I’ve reached the point in life where my parenting standard and my political standard have become one and the same: Please, no drama.
With a tween girl and a 6-year-old boy in the house, achieving this standard can feel like a moving target depending on the day of the week and who got more ice cream after dinner. (In fairness to the kids, who might read this someday, they are two of the kindest, most thoughtful humans you will ever meet. They also love each other very much, but they’re still siblings.)
I’d like to think that, when it comes grown-ups, specifically those in public service, we could tack closer to Robert’s Rules than “Vanderpump Rules”.
Reading the headlines each morning, it’s clear we can’t.

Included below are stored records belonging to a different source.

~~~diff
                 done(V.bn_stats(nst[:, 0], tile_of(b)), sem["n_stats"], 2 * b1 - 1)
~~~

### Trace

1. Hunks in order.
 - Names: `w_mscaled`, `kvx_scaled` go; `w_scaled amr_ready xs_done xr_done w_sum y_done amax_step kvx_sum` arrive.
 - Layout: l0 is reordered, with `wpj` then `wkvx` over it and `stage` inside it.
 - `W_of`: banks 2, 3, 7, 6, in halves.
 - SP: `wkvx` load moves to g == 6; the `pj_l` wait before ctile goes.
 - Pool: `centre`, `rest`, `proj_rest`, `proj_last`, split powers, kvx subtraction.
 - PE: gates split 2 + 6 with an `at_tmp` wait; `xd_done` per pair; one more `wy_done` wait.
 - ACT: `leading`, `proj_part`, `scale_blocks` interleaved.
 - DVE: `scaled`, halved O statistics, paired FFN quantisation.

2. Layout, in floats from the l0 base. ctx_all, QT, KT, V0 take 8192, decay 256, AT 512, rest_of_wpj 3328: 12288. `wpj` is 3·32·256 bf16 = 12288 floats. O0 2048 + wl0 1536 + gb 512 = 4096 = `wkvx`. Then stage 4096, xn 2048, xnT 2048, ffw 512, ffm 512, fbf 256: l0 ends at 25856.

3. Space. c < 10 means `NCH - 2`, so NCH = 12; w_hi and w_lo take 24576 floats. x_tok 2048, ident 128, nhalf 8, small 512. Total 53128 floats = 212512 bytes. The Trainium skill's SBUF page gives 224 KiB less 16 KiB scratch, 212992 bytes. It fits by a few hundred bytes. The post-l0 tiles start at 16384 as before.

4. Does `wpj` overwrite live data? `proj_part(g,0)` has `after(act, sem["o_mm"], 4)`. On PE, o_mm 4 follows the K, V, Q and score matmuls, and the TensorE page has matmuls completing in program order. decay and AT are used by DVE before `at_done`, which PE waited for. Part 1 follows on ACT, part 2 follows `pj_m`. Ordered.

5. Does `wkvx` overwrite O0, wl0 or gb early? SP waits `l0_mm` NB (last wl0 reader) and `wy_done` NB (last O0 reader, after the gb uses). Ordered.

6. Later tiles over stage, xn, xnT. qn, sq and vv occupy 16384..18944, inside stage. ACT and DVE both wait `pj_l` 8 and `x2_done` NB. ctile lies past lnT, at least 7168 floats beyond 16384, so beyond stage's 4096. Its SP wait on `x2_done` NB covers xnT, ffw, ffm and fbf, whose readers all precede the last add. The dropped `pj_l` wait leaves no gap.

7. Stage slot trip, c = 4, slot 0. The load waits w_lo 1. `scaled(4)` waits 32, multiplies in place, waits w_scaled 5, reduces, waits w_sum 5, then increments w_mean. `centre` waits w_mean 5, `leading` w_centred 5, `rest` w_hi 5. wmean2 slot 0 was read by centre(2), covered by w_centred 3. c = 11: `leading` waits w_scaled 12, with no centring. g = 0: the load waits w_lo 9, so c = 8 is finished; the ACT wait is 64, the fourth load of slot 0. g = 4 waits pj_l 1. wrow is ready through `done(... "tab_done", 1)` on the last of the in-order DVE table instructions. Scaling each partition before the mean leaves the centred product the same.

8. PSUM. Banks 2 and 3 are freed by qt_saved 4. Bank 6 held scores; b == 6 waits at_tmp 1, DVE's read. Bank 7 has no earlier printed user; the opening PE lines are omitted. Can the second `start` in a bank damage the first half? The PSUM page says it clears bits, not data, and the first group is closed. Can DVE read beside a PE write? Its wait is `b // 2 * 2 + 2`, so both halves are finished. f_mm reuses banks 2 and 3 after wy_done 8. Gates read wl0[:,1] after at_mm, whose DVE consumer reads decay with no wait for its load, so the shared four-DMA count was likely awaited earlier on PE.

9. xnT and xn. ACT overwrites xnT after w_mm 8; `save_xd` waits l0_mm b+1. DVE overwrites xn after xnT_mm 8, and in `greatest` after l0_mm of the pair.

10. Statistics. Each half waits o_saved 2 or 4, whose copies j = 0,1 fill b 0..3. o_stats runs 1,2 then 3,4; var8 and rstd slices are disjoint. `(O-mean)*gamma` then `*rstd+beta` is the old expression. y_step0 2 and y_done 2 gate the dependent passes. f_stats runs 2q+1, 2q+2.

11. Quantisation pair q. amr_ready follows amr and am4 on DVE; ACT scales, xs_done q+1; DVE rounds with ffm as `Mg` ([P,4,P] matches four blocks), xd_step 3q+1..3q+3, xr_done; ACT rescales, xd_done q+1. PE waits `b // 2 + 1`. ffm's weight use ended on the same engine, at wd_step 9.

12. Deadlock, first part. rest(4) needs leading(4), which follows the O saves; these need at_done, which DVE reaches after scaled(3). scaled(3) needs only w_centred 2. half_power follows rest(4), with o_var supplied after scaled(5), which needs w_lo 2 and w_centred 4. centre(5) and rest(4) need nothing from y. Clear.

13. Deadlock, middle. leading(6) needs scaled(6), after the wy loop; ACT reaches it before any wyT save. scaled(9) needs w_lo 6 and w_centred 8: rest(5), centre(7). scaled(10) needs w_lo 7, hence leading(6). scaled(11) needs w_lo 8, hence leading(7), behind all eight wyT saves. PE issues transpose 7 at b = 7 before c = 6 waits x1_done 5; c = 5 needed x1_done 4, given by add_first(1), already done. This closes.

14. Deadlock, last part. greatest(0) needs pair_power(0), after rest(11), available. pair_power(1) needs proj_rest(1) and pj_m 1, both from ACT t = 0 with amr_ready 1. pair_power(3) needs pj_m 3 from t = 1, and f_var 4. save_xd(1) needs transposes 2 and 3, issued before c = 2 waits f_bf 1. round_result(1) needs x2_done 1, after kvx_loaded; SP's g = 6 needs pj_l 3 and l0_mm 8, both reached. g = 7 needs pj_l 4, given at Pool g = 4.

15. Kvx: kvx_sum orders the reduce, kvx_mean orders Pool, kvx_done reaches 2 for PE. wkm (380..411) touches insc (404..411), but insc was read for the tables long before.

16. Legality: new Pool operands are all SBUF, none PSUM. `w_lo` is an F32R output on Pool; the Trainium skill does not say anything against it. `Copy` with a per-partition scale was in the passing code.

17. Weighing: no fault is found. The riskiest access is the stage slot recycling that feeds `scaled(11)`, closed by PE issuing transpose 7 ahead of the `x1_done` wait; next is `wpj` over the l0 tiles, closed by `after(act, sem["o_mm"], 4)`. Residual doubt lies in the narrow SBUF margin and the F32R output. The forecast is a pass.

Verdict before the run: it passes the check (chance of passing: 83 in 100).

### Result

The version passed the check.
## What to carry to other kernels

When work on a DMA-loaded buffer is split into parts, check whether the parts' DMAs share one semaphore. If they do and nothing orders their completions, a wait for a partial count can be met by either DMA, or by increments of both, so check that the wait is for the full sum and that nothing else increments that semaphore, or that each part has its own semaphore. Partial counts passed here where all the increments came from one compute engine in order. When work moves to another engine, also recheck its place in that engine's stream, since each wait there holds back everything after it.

Now, you might think I’m referring solely to the gentleman who resides at 1600 Pennsylvania Ave. and is, on any given day, facing as much criticism from within his own party and his administration as he faces from my party. Unfortunately, he’s the president—of a much larger drama club.
Congress has never been a stranger to drama danger, and members on both sides of the aisle are living up to that reputation.
I mean, does it get more dramatic than California U.S. Rep. Duncan Hunter publicly blaming his wife in response to federal charges that they stole $250,000 in campaign funds to support their lavish lifestyle?
And let’s not forget that, back here in Indiana, Attorney General Curtis Hill remains center stage as a result of his, ahem, extracurricular activities earlier this year. We also have a U.S. Senate race that’s expensive and nasty because we’re sometimes a red state, sometimes a purple state. (For what it’s worth, neither gentleman in that race seems to be a lightning rod for drama outside of the campaign, which is something to be lauded.)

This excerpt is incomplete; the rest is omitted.